Ann didn't remember closing her eyes, but when she opened them, she was no longer standing at the door.
She was on the bed again — or maybe something that looked like her bed. The sheets were the same silk, the room the same penthouse, but the walls were darker, the air too still, too cold.
Damian was above her — knees on either side of her hips, his shirt half-open, his breath ghosting over her lips. His hand cupped her throat, thumb brushing the place where her pulse stuttered like it didn't know how to beat for itself anymore.
"You opened it," he whispered, voice rough velvet in the dark.
Ann's lips parted, but no words came out. She could feel the cold in his skin sinking into her bones — and she didn't pull away. Maybe she couldn't anymore.
Damian leaned closer, nose brushing hers, his other hand sliding under her jaw to tilt her face up. "Do you know what that means, Ann?"
She tried to shake her head, but his hold kept her still — pinned, claimed.
His lips ghosted over hers — not a kiss, not yet. "It means you're mine. Every breath, every heartbeat, every fear you hide under your pillow at night — they belong to me now."
He pressed his forehead to hers, exhaling a shaky laugh that sounded almost human, almost boyish — the part of him that was still Damian before the storms and the shadows turned him into something else.
Outside, the wind slammed against the glass, rattling the city awake — but in here, the only sound was her shaky breath and the soft hum of his voice wrapping around her like silk and chains.
"Say it," he murmured, his thumb pressing lightly under her chin until her mouth opened for him. "Tell me you're mine."
Ann's voice was so small it cracked: "I'm yours."
Damian's eyes darkened, a satisfied smile cutting across his lips — beautiful and dangerous at once. "Again."
"I'm yours, Damian." Her throat ached but the words felt right. Heavy. True.

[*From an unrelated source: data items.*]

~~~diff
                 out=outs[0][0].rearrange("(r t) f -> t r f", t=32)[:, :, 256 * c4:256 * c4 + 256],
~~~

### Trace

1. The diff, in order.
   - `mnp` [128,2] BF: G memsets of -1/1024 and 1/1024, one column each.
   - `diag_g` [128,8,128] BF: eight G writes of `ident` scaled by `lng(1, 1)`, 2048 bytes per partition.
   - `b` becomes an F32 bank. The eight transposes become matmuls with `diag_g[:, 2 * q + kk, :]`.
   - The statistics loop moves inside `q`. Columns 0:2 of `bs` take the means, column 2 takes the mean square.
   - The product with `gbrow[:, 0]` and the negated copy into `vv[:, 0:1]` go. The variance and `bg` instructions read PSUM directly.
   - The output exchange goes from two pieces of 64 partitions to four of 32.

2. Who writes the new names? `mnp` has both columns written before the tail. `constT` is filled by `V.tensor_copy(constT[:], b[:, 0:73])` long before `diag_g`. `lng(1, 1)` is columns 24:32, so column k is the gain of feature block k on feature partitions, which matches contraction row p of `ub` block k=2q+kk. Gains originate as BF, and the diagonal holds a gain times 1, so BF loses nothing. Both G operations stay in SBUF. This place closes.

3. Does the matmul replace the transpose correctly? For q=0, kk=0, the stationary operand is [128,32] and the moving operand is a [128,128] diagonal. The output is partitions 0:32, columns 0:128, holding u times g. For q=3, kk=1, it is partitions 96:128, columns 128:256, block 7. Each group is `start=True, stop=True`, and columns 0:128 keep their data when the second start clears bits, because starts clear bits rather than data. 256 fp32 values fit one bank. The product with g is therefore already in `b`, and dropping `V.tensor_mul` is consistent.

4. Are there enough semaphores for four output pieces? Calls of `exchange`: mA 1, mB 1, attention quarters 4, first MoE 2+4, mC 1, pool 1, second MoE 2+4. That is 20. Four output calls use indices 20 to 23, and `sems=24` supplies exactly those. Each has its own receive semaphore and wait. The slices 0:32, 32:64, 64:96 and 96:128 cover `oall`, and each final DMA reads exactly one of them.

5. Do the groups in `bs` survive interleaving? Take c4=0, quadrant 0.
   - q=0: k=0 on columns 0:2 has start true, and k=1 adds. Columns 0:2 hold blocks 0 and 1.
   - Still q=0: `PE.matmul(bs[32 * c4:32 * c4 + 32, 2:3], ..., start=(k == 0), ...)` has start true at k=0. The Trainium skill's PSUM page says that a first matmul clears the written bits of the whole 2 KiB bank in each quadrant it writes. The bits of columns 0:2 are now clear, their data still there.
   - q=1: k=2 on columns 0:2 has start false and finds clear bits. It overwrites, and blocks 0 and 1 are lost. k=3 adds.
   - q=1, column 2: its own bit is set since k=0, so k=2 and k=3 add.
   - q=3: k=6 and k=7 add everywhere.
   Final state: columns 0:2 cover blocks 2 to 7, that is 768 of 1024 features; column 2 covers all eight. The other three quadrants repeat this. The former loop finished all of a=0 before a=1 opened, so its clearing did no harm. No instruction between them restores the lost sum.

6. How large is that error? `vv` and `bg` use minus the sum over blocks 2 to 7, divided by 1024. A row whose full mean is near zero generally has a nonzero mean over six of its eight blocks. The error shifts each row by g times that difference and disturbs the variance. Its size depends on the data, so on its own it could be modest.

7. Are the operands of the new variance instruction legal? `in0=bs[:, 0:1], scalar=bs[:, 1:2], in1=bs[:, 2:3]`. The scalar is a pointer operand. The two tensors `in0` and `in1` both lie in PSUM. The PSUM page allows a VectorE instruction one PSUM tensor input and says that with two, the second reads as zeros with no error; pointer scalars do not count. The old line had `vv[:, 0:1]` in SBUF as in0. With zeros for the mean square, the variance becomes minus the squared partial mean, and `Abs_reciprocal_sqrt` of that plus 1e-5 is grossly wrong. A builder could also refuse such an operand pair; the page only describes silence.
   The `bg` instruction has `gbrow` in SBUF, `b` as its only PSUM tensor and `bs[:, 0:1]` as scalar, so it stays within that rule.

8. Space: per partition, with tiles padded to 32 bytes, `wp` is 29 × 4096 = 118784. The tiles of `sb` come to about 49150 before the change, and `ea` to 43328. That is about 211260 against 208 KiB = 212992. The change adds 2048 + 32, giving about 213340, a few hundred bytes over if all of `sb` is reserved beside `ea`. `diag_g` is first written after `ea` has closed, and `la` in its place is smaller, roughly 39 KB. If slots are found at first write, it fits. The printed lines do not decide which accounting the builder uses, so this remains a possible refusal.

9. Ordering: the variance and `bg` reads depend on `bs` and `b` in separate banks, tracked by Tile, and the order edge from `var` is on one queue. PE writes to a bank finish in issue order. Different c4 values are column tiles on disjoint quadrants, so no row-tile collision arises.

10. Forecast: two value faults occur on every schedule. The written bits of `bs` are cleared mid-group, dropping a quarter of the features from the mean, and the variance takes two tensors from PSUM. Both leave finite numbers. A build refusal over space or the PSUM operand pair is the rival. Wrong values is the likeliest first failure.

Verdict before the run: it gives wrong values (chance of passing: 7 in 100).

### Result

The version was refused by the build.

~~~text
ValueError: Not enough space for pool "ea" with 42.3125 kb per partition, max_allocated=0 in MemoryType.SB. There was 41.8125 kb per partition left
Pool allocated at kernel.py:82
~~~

His mouth crashed onto hers before she could take the words back — cold lips, but his tongue was warm, stealing her breath as his hand slid down to grip her waist, pulling her under him until there was no space left to hide.
He kissed her like a man starved, like her lips were the only warmth he'd ever tasted. She felt his teeth nip her lower lip — sharp enough to draw a gasp but not enough to break the skin. Not yet.

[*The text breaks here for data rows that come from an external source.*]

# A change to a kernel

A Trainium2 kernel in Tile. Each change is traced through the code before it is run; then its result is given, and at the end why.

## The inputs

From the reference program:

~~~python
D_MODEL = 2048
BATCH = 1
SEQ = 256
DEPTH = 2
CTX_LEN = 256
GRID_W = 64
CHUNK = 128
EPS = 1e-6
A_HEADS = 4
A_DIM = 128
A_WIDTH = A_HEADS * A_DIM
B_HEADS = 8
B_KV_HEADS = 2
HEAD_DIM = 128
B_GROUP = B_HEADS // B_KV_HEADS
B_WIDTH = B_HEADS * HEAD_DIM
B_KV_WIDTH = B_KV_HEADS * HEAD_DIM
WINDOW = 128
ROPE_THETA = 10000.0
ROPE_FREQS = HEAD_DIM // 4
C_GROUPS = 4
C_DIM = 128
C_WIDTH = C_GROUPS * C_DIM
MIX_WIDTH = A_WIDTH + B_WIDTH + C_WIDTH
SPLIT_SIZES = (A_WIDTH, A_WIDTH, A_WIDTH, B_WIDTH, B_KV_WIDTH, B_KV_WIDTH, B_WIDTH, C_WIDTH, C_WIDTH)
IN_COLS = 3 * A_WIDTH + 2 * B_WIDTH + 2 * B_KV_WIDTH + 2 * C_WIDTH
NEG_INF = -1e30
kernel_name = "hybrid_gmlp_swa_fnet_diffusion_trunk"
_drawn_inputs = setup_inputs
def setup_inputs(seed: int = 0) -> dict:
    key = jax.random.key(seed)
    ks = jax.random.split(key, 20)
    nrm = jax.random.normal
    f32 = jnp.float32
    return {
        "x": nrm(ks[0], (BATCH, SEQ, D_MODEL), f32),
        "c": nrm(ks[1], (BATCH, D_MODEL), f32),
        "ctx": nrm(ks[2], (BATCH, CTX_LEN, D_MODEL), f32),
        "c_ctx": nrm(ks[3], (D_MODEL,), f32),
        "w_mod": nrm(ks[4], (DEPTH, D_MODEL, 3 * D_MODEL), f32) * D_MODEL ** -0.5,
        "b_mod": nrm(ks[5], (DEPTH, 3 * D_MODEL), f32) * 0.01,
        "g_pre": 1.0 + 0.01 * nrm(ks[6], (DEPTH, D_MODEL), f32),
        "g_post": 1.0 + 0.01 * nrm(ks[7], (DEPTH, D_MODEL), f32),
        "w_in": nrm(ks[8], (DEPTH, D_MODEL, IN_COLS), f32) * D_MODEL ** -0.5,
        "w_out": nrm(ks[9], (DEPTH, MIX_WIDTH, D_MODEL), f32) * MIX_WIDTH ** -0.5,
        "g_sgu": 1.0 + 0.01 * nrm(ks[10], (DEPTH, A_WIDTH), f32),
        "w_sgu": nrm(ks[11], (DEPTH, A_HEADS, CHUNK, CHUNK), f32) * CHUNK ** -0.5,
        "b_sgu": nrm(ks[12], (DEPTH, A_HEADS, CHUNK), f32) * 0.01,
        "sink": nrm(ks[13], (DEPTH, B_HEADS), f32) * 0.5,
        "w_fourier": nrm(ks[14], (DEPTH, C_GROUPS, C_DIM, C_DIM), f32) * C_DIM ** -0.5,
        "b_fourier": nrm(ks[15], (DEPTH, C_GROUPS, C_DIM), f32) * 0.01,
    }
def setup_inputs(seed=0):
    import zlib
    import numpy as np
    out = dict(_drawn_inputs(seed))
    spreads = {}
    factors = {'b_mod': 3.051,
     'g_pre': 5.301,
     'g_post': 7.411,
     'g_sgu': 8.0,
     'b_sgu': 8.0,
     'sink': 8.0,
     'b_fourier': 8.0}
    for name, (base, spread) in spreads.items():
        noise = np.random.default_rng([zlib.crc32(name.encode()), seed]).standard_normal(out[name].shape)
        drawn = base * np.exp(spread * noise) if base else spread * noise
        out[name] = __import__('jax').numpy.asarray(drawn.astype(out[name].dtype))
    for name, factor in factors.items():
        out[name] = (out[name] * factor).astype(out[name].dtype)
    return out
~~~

Her hands found his chest, the cold damp fabric of his shirt sticking to hard muscle and a heartbeat that thumped too slow, too steady to be human.

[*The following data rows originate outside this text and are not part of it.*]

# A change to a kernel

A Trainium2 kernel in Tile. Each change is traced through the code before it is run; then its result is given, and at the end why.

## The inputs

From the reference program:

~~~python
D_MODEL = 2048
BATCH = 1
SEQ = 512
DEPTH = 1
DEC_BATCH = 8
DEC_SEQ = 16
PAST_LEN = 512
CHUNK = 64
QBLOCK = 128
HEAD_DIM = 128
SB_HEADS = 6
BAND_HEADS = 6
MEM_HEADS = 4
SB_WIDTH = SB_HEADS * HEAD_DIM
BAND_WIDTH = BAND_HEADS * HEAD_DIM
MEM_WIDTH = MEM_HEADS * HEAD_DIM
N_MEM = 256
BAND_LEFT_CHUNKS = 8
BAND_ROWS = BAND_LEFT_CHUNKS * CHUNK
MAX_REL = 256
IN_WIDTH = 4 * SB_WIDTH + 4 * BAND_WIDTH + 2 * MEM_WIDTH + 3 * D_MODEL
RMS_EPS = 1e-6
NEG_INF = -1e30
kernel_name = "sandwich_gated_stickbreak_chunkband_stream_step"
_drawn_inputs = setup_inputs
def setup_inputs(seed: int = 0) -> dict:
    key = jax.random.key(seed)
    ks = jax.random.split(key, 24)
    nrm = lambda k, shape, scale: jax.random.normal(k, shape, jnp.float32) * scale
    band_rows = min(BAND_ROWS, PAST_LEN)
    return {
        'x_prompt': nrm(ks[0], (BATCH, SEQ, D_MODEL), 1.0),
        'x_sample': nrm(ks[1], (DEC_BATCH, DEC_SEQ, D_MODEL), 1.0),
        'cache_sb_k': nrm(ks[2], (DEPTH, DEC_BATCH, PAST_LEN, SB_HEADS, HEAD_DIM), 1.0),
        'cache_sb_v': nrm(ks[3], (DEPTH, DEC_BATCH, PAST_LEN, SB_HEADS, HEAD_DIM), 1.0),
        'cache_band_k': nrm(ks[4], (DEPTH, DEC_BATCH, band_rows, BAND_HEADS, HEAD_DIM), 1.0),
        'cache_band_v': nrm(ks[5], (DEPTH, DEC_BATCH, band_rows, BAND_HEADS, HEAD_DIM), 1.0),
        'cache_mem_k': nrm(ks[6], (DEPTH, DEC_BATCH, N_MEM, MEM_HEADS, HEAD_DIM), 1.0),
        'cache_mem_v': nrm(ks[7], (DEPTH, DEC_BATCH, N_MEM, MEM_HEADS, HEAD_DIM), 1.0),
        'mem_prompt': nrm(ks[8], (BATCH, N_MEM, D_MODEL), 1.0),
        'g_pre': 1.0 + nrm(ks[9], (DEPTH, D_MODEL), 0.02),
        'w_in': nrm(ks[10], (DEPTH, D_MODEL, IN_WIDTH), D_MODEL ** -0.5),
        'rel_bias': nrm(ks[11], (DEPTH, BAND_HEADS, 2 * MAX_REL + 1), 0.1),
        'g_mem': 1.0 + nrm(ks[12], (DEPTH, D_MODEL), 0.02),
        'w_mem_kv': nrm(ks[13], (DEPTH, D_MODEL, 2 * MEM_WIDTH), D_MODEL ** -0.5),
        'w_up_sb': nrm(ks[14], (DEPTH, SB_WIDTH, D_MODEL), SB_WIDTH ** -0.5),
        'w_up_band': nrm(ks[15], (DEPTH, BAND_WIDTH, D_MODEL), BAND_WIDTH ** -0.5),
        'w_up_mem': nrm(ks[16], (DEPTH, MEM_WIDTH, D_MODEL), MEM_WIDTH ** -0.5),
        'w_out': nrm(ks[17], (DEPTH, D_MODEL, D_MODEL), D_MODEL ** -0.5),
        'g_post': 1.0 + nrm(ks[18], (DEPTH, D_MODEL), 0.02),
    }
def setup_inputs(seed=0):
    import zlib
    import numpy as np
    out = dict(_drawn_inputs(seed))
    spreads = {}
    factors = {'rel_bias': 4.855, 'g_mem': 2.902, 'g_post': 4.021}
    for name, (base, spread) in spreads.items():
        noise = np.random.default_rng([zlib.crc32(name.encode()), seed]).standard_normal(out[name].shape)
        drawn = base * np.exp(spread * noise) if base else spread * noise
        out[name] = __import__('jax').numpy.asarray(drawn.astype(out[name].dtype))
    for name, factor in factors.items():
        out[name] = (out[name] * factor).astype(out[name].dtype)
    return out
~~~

When he pulled back, a thin line of her breath still lingered between their lips, a ghost of a promise. His eyes glowed in the dark — silver-gray, sharp, burning holes into her.
"You opened the door, Ann," he rasped. His hand tangled in her hair, tilting her head so he could drag his mouth down her throat, over her collarbone. His tongue left a burning trail that turned her shiver into something sweeter, needier.
"You opened it — now you can't close it again."
The shadows around them thickened — she could feel them watching. Not just his darkness, but hers too, the pieces of fear she'd buried deep so no one could see. He saw it all. He always did.
"Do you regret it?" His voice was muffled against her skin, his teeth grazing her pulse point.
Ann's nails dug into his shoulders. Her breath caught when his lips brushed the spot that made her thighs tense. "No," she gasped.
His laugh was a dark rumble against her throat. "Good girl."
He pulled back just enough to look at her, one hand sliding under her knee, dragging her leg up over his hip until he was pressed deeper, closer, his weight a promise she didn't want to escape.
The knocks came again — soft, muffled, like a warning she could no longer hear. Because all she could see was him, all she could feel was the cold burning into her skin like a brand.
Damian's forehead pressed to hers again, his lips brushing her jaw as he whispered, "Whatever comes knocking, let them wait. In the dark, you're only mine."
And when his mouth covered hers again, the shadows curled tighter around them — sealing the room like a secret, like a grave she'd chosen to climb into willingly.
She didn't care. Not when his kiss drowned out the storm, the knocks, the whole world beyond the glass walls.
In the dark, she was his. And that was enough.